“Goodness is a decision for the mouth to make”
Lu Yu, author Cha Ching, 8th Century China

The good news is that more and more premium loose-leaf teas are becoming available in an increasing number of teahouses as well as on the internet. Tea merchants may carry anywhere from a dozen teas to well over one hundred teas. But more teas mean there are more choices to be made. Here is some advise from Donna Fellman, Director of the Tea Education Alliance and a professional tea buyer.
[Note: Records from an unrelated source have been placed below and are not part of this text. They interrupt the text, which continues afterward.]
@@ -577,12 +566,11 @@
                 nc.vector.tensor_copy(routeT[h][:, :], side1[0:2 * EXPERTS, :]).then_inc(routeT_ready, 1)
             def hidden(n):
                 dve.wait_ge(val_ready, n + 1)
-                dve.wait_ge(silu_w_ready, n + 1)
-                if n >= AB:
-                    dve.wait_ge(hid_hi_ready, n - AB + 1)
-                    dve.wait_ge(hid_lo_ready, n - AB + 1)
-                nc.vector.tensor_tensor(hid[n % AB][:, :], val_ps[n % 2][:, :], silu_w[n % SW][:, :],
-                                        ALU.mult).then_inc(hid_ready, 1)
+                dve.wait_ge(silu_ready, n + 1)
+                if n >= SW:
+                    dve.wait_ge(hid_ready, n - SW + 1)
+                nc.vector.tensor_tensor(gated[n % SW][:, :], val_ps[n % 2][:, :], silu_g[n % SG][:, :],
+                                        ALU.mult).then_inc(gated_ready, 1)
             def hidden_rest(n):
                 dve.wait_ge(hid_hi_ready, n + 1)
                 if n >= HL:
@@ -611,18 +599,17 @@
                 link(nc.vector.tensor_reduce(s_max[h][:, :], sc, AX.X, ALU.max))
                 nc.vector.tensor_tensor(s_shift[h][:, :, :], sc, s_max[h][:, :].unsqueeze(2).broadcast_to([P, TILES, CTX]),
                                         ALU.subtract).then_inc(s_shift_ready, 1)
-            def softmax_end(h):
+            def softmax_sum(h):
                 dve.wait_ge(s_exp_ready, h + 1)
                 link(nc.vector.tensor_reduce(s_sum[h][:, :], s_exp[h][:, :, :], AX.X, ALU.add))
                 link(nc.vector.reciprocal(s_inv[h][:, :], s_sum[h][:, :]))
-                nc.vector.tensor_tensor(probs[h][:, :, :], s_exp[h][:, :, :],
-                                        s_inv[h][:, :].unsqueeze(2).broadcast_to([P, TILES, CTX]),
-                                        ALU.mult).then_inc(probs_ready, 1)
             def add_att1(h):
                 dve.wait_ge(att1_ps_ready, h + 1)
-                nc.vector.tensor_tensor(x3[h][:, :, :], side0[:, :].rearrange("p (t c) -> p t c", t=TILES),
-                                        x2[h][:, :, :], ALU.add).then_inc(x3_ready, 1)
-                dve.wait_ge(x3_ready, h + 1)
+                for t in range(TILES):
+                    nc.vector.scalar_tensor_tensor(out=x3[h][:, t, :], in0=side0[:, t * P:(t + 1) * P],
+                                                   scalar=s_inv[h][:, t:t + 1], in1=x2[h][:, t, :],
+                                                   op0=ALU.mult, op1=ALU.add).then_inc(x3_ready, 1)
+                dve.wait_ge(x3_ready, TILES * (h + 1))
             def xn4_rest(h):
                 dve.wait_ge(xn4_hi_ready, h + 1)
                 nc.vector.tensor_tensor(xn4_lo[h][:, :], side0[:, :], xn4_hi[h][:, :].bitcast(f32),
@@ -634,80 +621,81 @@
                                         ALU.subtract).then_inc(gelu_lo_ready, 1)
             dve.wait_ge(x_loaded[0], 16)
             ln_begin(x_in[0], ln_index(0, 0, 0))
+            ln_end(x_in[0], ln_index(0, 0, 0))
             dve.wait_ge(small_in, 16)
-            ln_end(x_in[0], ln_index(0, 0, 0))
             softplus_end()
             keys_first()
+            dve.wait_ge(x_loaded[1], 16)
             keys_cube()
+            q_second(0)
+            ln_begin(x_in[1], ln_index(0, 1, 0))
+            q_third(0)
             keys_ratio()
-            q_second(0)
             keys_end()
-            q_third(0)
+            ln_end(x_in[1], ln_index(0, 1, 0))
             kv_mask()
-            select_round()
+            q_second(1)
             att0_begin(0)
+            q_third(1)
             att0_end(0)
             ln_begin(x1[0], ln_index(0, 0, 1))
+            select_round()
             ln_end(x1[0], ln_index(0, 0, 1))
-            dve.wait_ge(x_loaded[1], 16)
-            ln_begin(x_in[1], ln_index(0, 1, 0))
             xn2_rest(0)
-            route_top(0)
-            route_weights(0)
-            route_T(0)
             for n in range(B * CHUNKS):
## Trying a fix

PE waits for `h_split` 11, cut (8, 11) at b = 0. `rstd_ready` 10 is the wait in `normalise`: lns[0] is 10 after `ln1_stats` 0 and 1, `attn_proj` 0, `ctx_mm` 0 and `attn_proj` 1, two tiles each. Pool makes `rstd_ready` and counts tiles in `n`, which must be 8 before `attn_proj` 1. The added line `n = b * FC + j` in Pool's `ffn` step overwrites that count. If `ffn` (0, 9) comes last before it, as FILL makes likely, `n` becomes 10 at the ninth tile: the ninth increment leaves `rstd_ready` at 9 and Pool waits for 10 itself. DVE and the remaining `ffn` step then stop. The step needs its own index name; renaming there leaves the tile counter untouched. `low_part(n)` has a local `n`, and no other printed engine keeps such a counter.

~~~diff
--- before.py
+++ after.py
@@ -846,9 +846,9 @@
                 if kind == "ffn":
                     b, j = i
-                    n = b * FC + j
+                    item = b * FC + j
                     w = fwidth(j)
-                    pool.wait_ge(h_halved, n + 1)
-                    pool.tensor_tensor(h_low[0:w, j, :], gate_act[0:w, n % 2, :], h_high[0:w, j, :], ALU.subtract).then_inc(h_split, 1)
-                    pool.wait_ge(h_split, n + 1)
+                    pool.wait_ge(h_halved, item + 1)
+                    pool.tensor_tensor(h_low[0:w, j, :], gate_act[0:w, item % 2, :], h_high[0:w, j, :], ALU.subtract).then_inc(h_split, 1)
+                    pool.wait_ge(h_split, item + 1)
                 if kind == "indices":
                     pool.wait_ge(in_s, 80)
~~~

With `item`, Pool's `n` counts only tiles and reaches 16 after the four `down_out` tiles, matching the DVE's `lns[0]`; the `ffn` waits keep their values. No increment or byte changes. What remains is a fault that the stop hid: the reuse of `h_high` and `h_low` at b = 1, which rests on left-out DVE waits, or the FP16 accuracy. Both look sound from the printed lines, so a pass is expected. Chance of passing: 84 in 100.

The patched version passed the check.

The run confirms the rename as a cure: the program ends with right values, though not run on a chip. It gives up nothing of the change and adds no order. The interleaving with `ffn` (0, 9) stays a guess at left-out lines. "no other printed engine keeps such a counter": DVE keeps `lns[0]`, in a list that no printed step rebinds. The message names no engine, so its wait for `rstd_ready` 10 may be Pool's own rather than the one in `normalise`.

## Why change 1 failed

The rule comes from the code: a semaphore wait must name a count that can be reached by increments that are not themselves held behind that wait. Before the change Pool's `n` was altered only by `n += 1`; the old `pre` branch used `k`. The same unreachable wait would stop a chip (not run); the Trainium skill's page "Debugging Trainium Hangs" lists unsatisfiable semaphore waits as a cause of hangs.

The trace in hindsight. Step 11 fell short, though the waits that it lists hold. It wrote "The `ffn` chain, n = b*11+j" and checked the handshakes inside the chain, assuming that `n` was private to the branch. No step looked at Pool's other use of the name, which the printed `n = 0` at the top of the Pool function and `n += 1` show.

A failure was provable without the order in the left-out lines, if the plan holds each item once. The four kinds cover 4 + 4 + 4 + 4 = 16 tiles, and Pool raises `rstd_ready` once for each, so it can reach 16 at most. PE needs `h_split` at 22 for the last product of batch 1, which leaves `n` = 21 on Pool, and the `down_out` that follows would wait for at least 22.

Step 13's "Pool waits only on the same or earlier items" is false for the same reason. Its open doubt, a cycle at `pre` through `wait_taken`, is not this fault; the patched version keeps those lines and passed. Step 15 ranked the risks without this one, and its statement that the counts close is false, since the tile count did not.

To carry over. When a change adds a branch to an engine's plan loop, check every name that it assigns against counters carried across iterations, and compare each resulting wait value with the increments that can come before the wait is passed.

_ Inform yourself about the tea before you buy. Tea merchants should offer descriptive information in their catalogues and on their web pages, as well as brewing instructions. These pages are often filled with interesting text and pictures. Read them from beginning to end like a good book. You’ll learn a lot and see how many teas there are. It may generate even more questions. Don’t hesitate to contact your tea merchant by phone or by email. As well as answer your questions, they should be able to help guide you through the decision making process and make suggestions. Be prepared to tell them what teas you’ve tasted before and what you thought of them. Also, have an idea about what kind of teas you’re thinking of trying now, even if it’s only to say I want something like I had before or something totally different. They should be able to take it from there.

_ Good tea is a matter of personal taste so always taste a tea before you buy a large amount of it. Never buy a tea without tasting it first unless you can afford to give or throw it away. Your merchant tasted the tea before he bought it, and so should you. All reputable tea merchants should offer either free samples or inexpensive samples of all their teas. A teahouse should offer to brew a tasting cup for you, or give you a small sample of a tea to take home to brew. Mail order and internet companies should offer to send you free samples or offer low cost samplers of small amounts so that you don’t have to make a large investment in a tea before you have tasted it. Many companies offer sample sets of green teas, oolongs, Darjeelings, China blacks, etc. Try different ones and learn about tea as you find out what type of tea you like.

_ Be aware that tea is a product of nature. Like fine wines, they may vary in flavor or color from year to year. For example, there was a lot of rain during the 2002 growing season in Assam. As a result, even what were normally the maltiest Assams available had a fruity flavor due to the conditions. Learn to appreciate the nuances of the yearly and seasonal variations. If you want to have the most consistent cup of tea available, you might want to drink tea blends. Tea traders blend teas of different crops to be able to maintain, as much as is possible, the character and price of the tea over time. The most popular blends are English Breakfast, Irish Breakfast and Russian Caravan.